Abstract 4927: One-Year Results of the Hydroxyapatite Non-Polymer-Based Sirolimus-Eluting Stent for the Treatment of Single De Novo Coronary Lesions - A First-in-Human Analysis of a Third Generation Drug-Eluting Stent (DES) System
Background: Recent concerns regarding DES long-term safety have been raised. Synthetic polymers have been associated with intensive inflammatory response and exacerbated positive vessel remodeling. Importantly, the association between exacerbated vessel enlargement and very late DES thrombosis has been recently demonstrated. Newly developed, the VESTASync™ Eluting Stent (VES) combines a stainless steel platform with a nanothin-microporous hydroxyapatite surface coating impregnated with a polymer-free Sirolimus formulation (55μm) that in vitro elutes drug for 30 days. Hydroxyapatite has excellent biocompatibility and occurs naturally in the body. We sought to investigate the safety, performance and efficacy of this third generation polymer-free DES.
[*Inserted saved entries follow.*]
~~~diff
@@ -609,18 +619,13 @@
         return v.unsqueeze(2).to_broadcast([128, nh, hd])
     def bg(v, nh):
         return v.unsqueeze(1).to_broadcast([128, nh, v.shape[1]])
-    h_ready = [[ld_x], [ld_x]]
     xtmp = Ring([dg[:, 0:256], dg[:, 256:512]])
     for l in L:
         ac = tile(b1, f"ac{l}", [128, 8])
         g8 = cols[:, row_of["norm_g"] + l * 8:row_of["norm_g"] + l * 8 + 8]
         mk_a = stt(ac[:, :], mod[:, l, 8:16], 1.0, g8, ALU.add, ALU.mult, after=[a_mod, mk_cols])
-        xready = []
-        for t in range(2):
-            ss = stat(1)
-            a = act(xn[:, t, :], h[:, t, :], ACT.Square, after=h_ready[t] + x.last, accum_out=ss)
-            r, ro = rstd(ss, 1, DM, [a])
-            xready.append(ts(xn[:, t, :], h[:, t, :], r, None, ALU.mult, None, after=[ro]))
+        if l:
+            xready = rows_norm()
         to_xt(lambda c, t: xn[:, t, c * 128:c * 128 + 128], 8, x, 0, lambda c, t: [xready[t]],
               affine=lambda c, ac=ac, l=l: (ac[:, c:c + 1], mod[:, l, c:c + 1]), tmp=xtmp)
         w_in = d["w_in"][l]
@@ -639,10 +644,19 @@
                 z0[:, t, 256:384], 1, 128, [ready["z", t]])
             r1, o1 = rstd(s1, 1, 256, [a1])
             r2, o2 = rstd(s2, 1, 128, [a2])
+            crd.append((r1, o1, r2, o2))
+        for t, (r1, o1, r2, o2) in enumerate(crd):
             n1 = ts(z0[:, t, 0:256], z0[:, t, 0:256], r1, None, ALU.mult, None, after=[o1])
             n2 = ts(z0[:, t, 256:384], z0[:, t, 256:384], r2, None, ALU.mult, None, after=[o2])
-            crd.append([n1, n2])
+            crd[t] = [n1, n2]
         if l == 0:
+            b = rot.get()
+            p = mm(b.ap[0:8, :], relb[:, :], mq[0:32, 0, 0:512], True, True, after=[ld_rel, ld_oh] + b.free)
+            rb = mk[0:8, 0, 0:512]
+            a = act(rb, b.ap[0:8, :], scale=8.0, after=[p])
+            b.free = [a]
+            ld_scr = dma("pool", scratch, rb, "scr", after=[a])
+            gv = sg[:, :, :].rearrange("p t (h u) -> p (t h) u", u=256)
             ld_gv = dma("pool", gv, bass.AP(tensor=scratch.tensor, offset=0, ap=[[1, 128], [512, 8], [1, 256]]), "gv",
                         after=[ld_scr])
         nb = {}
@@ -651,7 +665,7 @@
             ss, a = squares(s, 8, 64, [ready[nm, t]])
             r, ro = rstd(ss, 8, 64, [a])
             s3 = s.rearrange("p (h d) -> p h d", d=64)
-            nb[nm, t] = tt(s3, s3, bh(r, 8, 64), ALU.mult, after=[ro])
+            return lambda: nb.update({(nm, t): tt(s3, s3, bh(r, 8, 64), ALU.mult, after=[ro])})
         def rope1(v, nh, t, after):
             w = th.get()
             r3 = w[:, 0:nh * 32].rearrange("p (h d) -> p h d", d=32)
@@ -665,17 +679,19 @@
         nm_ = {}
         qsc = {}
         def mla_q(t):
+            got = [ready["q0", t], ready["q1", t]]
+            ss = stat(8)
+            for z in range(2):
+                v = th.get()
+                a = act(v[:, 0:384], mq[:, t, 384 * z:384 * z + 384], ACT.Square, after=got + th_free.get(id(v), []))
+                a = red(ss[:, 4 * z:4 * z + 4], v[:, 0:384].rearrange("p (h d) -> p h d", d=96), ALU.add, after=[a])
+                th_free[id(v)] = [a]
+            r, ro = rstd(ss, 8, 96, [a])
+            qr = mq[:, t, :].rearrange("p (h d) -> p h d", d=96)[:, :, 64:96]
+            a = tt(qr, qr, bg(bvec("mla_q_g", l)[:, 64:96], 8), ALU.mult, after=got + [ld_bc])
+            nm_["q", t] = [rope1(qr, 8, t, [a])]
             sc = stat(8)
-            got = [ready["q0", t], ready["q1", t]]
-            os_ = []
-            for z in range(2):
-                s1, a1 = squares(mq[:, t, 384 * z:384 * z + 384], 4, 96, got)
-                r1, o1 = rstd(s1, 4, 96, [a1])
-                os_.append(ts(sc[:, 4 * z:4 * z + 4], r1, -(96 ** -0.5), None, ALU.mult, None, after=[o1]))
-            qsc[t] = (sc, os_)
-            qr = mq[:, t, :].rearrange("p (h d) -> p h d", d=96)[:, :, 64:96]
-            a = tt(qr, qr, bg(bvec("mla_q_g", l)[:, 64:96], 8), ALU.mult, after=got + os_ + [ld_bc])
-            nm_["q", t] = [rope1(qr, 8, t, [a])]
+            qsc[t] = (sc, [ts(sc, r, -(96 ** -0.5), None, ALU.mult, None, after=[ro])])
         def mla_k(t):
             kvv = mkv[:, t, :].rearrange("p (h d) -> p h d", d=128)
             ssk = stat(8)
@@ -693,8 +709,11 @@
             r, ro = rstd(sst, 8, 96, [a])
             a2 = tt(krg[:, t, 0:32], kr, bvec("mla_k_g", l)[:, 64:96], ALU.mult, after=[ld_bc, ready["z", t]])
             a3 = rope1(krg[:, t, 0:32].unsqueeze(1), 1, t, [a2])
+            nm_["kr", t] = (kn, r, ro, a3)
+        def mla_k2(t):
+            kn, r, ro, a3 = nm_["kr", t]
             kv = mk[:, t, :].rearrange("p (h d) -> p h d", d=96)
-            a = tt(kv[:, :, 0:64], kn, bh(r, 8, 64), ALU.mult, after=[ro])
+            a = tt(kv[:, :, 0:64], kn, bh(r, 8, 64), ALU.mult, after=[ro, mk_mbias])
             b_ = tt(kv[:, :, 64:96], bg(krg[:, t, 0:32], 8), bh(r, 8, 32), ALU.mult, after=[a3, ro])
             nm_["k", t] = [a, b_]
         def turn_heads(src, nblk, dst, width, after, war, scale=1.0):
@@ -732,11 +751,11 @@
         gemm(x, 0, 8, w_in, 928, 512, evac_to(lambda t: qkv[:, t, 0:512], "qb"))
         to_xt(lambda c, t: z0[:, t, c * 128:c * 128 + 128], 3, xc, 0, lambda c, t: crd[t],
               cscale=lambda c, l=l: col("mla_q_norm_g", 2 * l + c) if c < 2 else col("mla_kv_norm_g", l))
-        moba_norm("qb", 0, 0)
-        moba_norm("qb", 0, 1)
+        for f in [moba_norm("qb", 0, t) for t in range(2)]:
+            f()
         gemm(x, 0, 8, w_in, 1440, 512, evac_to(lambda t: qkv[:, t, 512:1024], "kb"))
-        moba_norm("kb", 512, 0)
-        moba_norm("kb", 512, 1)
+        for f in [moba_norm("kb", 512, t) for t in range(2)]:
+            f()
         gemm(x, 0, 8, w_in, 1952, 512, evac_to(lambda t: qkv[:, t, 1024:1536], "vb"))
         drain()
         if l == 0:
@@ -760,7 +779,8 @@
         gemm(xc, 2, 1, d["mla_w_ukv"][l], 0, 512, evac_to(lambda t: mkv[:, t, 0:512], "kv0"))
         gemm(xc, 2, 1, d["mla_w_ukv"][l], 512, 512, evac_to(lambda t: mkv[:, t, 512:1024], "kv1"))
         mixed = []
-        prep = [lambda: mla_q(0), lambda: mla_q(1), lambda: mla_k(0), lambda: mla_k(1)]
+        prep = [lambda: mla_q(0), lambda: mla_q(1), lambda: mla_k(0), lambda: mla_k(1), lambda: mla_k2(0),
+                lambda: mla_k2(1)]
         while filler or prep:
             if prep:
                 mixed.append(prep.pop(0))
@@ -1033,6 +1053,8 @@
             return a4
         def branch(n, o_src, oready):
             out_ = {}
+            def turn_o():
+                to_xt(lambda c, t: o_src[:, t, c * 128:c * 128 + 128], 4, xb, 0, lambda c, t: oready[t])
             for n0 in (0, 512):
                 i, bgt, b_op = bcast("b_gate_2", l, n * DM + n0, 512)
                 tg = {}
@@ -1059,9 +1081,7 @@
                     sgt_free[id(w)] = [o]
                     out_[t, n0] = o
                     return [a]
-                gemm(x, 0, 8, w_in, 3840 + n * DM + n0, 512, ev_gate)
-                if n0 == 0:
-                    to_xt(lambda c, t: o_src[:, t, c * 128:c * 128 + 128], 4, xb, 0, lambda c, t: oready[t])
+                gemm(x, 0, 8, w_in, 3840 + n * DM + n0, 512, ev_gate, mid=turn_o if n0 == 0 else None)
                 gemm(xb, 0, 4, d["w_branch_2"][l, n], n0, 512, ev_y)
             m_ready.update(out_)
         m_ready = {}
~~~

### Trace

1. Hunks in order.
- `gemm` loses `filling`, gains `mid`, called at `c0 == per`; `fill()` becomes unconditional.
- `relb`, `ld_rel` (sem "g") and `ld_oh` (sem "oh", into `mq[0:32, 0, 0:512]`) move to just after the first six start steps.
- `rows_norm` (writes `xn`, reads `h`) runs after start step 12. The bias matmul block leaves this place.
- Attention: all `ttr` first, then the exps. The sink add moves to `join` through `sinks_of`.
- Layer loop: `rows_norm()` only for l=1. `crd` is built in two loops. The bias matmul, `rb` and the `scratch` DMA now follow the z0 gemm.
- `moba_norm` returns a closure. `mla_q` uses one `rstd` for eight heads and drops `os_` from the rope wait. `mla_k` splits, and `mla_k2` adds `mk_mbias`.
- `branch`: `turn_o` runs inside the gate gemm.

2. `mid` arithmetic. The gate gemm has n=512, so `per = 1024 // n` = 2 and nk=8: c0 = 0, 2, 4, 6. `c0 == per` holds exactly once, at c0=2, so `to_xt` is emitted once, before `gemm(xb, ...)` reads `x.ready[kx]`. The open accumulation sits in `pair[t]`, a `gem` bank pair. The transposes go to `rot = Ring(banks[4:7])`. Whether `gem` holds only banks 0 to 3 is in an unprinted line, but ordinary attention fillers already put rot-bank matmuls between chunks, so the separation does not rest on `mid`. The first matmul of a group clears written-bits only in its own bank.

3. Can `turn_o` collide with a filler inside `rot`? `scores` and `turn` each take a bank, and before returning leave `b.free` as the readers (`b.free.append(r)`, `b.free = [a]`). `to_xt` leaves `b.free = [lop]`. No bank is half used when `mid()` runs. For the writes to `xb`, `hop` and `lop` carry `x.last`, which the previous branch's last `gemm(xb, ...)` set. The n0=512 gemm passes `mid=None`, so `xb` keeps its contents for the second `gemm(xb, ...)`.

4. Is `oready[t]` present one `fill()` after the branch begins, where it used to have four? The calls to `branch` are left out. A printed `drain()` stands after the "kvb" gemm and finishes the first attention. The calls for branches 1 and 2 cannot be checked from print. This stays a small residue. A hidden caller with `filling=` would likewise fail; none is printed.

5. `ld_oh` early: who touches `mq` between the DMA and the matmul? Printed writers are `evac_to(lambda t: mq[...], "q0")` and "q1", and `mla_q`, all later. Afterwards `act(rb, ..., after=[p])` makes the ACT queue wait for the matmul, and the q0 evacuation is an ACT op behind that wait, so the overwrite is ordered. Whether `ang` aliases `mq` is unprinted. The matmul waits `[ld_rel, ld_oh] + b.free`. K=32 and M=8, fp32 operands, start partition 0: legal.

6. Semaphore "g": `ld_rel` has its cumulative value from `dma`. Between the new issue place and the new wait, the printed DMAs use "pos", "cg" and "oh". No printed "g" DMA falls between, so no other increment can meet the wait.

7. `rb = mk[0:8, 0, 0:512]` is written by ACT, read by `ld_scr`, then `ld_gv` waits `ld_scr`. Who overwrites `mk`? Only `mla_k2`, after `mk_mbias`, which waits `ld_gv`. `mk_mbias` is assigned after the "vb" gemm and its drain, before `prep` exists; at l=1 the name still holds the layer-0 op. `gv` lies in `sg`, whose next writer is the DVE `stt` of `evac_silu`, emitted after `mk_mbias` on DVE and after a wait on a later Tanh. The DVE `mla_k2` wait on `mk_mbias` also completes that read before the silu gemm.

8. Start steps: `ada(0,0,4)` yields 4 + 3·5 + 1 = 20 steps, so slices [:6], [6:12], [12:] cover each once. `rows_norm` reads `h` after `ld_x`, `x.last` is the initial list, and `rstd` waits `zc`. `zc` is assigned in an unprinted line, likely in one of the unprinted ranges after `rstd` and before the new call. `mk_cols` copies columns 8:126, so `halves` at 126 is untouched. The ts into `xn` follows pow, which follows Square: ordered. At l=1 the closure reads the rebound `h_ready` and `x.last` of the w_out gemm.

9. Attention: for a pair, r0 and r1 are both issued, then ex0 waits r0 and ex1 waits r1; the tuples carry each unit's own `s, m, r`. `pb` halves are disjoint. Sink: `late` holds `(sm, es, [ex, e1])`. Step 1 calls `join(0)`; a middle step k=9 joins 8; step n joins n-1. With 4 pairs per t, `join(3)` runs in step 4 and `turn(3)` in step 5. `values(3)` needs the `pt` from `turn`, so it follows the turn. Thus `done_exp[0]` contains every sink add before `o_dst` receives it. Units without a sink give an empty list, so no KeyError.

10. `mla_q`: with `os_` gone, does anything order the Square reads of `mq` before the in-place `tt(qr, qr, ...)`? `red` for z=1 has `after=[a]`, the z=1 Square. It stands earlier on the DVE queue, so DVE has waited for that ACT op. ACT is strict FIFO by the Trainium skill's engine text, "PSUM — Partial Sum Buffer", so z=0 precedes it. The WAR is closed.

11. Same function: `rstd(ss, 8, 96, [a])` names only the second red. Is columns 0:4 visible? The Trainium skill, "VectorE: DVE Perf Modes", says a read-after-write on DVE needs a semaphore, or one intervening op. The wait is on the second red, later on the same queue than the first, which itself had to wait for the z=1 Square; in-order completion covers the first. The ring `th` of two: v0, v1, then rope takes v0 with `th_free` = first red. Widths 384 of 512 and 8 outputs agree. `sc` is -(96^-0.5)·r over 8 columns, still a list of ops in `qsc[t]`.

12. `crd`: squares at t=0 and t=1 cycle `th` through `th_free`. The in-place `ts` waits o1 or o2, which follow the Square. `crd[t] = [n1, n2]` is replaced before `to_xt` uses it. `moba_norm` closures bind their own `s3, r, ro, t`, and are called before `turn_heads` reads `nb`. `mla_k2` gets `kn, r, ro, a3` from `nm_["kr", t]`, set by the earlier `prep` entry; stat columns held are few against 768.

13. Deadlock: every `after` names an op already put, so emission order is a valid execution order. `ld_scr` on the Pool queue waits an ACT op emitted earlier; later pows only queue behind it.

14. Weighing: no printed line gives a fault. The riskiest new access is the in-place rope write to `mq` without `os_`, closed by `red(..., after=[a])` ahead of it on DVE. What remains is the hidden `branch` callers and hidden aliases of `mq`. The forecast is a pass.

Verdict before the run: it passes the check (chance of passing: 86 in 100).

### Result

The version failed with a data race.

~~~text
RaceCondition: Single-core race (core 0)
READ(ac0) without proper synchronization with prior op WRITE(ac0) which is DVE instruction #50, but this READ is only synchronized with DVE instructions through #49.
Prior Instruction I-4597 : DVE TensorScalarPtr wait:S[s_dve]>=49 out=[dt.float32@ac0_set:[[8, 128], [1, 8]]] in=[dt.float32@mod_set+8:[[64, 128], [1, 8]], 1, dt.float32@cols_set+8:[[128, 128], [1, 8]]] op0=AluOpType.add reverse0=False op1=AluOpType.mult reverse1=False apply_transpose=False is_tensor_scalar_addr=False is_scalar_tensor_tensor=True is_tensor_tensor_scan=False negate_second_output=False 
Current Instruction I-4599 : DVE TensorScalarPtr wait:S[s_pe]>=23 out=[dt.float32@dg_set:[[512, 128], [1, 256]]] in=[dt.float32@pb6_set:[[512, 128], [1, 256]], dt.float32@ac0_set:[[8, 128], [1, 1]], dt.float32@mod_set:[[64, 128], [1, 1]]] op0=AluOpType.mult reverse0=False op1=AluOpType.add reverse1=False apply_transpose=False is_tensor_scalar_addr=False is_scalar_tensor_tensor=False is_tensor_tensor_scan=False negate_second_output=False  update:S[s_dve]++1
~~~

Methods: In May 2007, 15 patients with single de novo lesion located in native coronary arteries with 3.0 –3.5mm diameter and ≤14mm in length were consecutively enrolled. Primary endpoints were 30 days MACE (safety), and in-stent late lumen loss at 4 and 9 months (efficacy). QCA and IVUS analysis were performed at independent core labs.
Results: Baseline characteristics included mean age of 63 years and 33% diabetics. LAD was the prevalent target vessel (47%). Reference diameter was 2.67 ± 0.32mm, lesion length was 9.98 ± 1.98 mm. VES was successfully implanted in all cases. There were no procedure and in-hospital complications. Lifelong aspirin and no more than 5 months clopidogrel were prescribed to all patients. At 4-month follow-up in-stent late loss (QCA) and % of volume obstruction (IVUS) were 0.30 ± 0.25 mm and 2.6 ± 2.2%, respectively. At 9-months, invasive follow-up showed an in-stent lumen loss of 0.37 ± 0.24mm and % of volume obstruction of 3.8 ± 2.3%. Importantly, vascular positive remodeling and late incomplete stent apposition were not observed in this cohort. There were no MACE / stent thrombosis cases up to one-year clinical follow-up.
Conclusions: The novel MIV (Sirolimus)-eluting stent was effective in reducing lumen loss and NIH formation at four-month follow-up; These enthusiastic initial results were sustained at nine-months, with no evidence of late “catch up” by QCA and IVUS evaluation. Long-term data in more complex groups of patients is necessary to confirm its safety profile.